Discovery opens the door for new antifungal drugs

New treatments urgently needed to help the 6 million people affected by invasive fungal infections each year

A study published in the journal ACS Infectious Diseases has established that an inositol polyphosphate kinase (IPK) inhibitor, DT-23, could be the key to creating a new class of urgently needed antifungal drug that works differently to current therapies. When used with existing drugs, DT-23 could help to reduce their toxicity.

Invasive fungal infections are a major health concern globally, affecting more than 6 million people worldwide each year and resulting in approximately 2.5 million deaths annually.[1]

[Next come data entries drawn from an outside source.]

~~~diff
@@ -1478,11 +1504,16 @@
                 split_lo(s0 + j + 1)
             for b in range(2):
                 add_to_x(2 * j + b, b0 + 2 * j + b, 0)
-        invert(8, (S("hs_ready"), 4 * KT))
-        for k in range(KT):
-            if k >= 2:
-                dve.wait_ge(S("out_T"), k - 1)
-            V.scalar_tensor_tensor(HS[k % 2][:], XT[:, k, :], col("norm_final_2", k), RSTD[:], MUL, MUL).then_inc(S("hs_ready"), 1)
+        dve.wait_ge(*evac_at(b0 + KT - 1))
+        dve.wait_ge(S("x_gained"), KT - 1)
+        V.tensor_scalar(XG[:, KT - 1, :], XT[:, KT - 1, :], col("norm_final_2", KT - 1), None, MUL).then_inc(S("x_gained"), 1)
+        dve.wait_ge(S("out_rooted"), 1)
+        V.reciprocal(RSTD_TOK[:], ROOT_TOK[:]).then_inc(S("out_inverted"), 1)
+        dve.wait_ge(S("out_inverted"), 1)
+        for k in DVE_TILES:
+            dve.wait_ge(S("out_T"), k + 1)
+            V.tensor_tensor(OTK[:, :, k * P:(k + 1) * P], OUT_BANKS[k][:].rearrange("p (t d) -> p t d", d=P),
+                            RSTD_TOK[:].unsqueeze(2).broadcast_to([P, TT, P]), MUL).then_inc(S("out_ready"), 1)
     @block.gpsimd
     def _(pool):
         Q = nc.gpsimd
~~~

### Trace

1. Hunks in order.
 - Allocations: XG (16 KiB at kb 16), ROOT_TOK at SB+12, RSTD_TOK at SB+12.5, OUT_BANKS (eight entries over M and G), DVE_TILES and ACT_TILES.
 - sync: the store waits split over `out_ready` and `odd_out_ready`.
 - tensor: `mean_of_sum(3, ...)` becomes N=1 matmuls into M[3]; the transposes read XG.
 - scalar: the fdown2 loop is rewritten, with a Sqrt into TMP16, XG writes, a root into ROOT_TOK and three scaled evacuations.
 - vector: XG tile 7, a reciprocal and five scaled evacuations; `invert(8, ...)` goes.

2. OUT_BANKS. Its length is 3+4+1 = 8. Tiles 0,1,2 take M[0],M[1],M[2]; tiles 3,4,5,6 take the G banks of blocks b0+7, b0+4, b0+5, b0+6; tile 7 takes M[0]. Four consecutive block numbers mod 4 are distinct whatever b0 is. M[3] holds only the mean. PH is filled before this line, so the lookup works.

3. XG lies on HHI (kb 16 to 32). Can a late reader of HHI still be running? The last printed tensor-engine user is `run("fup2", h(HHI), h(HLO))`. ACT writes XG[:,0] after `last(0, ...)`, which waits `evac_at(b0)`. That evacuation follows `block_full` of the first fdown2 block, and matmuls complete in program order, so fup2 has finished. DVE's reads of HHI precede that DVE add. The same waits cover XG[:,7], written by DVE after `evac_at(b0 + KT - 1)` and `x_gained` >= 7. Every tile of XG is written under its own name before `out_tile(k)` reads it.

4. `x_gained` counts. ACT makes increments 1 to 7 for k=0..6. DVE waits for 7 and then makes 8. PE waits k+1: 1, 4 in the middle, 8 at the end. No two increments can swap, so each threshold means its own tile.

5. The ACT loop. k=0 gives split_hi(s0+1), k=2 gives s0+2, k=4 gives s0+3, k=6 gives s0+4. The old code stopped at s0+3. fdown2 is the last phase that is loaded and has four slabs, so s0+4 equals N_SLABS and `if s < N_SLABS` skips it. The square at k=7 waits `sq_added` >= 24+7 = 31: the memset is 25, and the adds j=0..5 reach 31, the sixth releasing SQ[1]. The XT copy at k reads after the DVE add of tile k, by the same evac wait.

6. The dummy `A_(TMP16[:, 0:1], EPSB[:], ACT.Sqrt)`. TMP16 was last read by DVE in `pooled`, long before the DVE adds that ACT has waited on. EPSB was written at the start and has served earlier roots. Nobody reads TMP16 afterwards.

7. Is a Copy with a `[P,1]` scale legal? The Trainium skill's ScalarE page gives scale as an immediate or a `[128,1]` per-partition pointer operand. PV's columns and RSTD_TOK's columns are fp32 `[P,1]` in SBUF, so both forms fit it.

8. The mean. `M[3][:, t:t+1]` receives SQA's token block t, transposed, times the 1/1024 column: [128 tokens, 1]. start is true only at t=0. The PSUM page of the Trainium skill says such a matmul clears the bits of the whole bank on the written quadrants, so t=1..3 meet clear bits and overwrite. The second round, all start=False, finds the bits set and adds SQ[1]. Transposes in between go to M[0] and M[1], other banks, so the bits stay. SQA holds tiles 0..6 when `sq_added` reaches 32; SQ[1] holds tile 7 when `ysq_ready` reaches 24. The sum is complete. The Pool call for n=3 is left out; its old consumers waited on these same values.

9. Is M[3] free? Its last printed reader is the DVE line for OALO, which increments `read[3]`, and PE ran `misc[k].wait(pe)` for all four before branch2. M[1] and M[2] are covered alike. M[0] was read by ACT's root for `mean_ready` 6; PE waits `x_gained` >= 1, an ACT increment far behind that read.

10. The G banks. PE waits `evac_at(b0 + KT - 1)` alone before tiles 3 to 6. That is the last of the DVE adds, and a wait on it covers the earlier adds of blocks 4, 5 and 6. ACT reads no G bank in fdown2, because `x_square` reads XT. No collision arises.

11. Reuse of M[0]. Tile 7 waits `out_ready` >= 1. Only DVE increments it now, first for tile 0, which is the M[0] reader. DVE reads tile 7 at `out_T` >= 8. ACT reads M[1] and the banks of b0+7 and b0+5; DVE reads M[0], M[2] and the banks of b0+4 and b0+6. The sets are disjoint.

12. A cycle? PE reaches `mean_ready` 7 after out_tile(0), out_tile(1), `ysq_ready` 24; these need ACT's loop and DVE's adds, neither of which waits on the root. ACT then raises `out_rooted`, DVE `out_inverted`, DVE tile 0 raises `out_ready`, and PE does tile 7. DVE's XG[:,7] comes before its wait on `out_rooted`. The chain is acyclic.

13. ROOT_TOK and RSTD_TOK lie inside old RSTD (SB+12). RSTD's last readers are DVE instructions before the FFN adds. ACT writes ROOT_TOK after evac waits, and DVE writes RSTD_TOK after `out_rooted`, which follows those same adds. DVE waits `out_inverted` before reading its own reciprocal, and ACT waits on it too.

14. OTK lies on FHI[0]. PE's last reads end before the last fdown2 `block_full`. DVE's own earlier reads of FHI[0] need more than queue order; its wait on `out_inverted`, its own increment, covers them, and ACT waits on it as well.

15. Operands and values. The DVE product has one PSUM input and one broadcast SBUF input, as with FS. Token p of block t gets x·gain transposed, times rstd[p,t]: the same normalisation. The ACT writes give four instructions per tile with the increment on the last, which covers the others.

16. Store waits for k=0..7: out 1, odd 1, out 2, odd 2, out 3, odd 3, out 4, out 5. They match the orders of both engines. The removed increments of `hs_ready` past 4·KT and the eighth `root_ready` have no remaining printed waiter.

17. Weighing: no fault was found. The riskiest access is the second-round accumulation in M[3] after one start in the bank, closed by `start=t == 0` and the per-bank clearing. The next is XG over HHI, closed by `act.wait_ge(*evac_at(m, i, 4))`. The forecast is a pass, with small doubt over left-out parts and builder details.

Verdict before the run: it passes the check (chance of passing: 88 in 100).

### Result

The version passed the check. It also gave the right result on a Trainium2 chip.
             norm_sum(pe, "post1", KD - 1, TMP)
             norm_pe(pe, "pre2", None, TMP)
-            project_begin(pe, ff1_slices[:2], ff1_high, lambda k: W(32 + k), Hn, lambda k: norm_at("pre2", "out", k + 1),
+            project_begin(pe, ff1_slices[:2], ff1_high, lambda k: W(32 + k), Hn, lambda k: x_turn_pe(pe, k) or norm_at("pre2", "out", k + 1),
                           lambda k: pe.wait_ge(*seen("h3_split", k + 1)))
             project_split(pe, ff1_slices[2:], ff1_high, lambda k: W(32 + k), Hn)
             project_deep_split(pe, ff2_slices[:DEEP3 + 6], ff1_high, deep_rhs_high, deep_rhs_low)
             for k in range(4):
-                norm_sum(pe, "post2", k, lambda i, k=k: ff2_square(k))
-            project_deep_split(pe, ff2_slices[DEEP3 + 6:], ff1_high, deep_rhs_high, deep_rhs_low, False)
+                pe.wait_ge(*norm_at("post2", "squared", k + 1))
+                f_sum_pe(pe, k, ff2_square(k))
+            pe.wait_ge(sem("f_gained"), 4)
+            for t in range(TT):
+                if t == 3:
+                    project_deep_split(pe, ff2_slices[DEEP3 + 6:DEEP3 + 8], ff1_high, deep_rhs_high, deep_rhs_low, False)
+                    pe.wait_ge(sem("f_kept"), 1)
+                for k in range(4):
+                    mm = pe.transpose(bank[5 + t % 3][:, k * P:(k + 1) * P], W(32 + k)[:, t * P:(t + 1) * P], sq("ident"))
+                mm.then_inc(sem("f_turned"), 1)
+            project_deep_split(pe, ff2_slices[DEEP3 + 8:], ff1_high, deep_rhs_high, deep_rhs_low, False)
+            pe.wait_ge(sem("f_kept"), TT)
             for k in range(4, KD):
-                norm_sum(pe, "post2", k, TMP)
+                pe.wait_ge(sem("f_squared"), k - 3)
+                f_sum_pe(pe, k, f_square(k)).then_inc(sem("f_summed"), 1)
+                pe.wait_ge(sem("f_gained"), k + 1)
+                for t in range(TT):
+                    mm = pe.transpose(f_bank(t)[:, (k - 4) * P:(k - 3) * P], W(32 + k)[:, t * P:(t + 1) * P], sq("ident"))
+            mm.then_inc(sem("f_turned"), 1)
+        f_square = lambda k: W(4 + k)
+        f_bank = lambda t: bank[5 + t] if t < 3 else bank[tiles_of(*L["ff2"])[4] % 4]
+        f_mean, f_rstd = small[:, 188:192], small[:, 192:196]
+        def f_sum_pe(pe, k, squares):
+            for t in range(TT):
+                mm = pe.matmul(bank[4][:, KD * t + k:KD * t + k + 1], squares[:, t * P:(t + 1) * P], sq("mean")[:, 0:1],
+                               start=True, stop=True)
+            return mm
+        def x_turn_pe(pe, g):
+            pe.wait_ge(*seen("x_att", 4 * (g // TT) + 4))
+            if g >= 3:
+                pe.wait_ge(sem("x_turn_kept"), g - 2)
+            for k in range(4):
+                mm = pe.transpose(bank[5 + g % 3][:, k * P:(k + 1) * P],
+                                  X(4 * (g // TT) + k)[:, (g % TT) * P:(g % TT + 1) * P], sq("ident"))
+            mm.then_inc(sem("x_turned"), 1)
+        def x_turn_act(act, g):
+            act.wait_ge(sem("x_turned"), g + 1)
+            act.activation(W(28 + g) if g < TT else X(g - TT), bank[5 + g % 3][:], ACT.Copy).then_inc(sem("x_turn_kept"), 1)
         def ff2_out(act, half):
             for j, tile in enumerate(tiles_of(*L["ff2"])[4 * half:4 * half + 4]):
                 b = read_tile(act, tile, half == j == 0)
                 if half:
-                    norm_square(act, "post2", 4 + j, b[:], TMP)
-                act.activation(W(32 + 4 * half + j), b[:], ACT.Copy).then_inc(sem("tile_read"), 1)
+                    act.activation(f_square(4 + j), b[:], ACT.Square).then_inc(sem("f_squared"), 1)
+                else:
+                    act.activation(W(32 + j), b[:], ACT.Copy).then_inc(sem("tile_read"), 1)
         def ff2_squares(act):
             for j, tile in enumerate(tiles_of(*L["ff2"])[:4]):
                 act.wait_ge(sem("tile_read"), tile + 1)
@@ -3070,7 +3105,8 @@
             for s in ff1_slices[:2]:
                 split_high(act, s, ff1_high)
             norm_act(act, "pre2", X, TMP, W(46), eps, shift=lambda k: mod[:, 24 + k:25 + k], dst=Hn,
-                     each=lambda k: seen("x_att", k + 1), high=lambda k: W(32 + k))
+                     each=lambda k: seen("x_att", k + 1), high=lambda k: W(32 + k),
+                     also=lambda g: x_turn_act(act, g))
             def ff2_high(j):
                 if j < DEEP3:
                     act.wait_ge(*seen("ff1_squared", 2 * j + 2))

A major factor contributing to the high rate of morbidity and mortality associated with invasive fungal disease is the limitations associated with existing antifungal therapies. These drugs are limited by toxicity, a lack of broad-spectrum anti-fungal activity and the development of drug resistance.

Researchers, led by recent PhD graduate Dr Desmarini Desmarini and Associate Professor Julie Djordjevic from WIMR’s Centre for Infectious Diseases and Microbiology, in collaboration with Monash University, have developed DT-23, the first lead inhibitor that works against fungal IPK. They have shown that DT-23 has antifungal activity against the meningitis causing fungal pathogen Cryptococcus neoformans.

Dr Desmarini discovered that DT-23 has dual-targeting action within a fungal IPK pathway that could prevent fungi from becoming resistant to the drug.

“Targeting two IPKs within the pathway at the same time has the potential to reduce the likelihood of treatment resistance, which has already occurred in some of the mainstay drug classes used to treat deadly fungal infections in the clinic,” said Dr Desmarini.

Associate Professor Djordjevic added, “We discovered that, at low doses, DT-23 is more effective when used together with another mainstream antifungal, Amphotericin B (AmB), which is associated with kidney toxicity. In fact, the DT-23/AmB combination worked more effectively than the standard combination therapy used in the clinic to treat C. neoformans infections.”Using transcription profiling, fungal biologist and bioinformatician, Dr Pooja Sethiya showed that DT-23impacts early steps in the IPK pathway, which is consistent with its targeted effect.

The team recently established a collaboration with Vanderbilt University to determine the structure of fungal IPKs, which will facilitate the design of even more effective inhibitors for implementation into clinical practice.